The massive sell-off in the gold market during the last two trading sessions has inflicted well over $1 trillion in losses for global holders of the yellow metal – this is the most “oversold” that gold has been in a very long time:
Click to enlarge
A few key points about the gold crash:
- Today was the highest volume in gold futures on record (according to my data)
- Gold futures volume was roughly 150% of the open interest
- GDX (Gold Miner’s ETF) traded record volume
- Gold closed well below its lower 3-standard deviation Bollinger band – I can’t find another sell-off of this magnitude & velocity on the gold charts
- My bullion dealer contacts tell me that there was hardly any selling today and that they are very low on physical supply – one contact said “we are seeing a lot of bottom fishing and virtually zero panic selling”

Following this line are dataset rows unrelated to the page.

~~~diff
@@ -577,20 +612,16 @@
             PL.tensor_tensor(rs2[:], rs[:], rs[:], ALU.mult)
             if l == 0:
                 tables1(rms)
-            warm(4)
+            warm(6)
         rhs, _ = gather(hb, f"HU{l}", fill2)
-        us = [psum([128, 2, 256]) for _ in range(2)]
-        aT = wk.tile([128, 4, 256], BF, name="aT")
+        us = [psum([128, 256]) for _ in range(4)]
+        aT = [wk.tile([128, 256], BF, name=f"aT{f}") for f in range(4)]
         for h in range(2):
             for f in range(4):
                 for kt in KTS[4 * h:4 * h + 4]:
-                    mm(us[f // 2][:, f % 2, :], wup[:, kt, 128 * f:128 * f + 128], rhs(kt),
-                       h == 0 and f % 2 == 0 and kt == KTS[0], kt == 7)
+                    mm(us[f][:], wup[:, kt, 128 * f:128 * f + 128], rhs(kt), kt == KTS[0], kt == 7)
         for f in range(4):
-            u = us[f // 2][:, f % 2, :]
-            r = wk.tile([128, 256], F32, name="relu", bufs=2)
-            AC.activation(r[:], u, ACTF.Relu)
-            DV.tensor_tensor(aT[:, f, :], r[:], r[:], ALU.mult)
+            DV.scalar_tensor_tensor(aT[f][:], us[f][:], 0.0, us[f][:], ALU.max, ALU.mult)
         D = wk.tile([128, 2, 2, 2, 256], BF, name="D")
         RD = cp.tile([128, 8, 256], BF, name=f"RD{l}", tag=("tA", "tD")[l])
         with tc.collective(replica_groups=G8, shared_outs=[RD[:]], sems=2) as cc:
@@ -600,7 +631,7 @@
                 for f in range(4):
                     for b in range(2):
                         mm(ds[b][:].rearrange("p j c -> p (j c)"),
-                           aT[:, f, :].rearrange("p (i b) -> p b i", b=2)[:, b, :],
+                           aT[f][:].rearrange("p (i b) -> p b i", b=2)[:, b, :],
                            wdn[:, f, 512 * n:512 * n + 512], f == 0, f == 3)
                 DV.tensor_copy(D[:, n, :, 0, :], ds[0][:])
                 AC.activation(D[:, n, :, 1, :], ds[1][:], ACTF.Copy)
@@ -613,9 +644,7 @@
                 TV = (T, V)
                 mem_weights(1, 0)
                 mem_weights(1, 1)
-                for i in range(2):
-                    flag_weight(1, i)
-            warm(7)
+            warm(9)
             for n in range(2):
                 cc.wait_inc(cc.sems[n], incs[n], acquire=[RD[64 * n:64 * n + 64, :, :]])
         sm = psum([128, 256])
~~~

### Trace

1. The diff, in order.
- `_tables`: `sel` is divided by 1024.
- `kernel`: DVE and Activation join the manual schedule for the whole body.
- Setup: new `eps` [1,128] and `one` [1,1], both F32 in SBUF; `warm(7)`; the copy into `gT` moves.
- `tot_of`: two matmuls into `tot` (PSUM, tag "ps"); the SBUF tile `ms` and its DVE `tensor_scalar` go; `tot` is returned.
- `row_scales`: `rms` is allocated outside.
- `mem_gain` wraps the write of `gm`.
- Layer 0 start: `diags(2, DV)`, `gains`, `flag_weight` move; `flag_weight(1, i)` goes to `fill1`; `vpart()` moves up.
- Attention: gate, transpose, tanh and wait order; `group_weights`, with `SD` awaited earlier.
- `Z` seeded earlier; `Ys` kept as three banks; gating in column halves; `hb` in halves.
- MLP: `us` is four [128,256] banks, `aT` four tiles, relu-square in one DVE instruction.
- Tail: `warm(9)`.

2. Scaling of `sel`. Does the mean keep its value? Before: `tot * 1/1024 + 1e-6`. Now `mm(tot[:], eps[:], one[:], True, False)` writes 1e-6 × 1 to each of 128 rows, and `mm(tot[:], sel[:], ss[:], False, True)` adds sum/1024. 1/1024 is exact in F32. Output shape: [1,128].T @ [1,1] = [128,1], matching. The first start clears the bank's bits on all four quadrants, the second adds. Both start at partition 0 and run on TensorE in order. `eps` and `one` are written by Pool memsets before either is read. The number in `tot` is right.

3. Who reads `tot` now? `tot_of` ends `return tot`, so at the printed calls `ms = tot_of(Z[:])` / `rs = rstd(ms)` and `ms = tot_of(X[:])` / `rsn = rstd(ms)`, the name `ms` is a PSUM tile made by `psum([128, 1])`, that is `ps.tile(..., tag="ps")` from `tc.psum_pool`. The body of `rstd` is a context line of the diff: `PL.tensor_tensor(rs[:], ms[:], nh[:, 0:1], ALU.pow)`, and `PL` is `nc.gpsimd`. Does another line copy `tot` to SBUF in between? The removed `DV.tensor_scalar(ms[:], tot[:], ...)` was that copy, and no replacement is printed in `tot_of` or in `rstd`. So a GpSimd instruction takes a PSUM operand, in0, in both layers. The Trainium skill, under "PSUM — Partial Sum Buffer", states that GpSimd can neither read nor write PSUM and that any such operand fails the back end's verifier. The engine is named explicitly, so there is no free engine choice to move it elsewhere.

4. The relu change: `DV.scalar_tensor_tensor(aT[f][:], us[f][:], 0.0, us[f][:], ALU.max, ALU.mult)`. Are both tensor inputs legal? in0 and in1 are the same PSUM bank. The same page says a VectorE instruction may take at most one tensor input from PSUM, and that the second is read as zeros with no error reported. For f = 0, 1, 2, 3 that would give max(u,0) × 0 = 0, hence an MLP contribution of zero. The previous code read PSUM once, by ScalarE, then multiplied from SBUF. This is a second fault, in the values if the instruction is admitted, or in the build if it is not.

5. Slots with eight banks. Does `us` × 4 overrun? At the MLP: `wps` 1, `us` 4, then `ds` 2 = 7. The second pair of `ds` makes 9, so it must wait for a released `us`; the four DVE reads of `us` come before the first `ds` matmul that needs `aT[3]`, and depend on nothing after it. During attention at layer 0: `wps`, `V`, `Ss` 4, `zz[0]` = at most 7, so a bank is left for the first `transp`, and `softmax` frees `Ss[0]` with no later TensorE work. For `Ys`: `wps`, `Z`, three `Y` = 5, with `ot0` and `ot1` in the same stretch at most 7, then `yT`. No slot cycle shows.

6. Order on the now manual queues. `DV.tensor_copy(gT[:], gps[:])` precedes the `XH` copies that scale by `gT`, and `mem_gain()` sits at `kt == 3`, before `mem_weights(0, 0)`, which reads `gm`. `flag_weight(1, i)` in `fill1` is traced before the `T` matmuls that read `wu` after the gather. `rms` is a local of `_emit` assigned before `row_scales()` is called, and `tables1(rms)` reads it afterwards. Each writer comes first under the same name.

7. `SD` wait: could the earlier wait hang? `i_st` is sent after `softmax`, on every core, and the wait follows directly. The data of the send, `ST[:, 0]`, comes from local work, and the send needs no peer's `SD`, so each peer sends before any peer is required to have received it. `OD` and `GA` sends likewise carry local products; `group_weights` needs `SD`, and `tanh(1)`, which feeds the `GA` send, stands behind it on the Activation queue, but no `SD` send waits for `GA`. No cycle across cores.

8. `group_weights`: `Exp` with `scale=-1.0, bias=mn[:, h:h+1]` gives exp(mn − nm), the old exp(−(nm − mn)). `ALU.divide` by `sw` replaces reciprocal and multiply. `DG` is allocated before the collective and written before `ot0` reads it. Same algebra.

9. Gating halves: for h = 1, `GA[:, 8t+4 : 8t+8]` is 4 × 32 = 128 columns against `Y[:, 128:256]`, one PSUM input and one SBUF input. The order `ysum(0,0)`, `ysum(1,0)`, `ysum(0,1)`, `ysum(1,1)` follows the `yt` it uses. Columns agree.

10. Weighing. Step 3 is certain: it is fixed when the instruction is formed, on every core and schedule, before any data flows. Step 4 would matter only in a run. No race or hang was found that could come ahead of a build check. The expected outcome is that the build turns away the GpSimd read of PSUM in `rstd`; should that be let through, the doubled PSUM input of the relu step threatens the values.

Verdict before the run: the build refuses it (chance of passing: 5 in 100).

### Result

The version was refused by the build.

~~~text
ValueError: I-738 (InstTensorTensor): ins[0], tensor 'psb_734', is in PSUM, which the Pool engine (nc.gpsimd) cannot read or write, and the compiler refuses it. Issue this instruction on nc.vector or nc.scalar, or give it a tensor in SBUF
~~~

Clearly today’s action was a massive institutional liquidation via the GLD exchange traded fund and the futures market which caused leveraged long players to be carried out of the market feet first. Today’s precious metals liquidation has all the hallmarks of a selling climax but there really isn’t any precedent for the damage we have seen across the commodities space in recent days, so extreme caution is still advised.
Even more so than the gold chart itself, the GVZ (gold volatility index) chart screams PANIC:
Finally, it is worth reminding ourselves that market bottoms are powerful events that always occur when market participants stop looking for a bottom – are we there yet?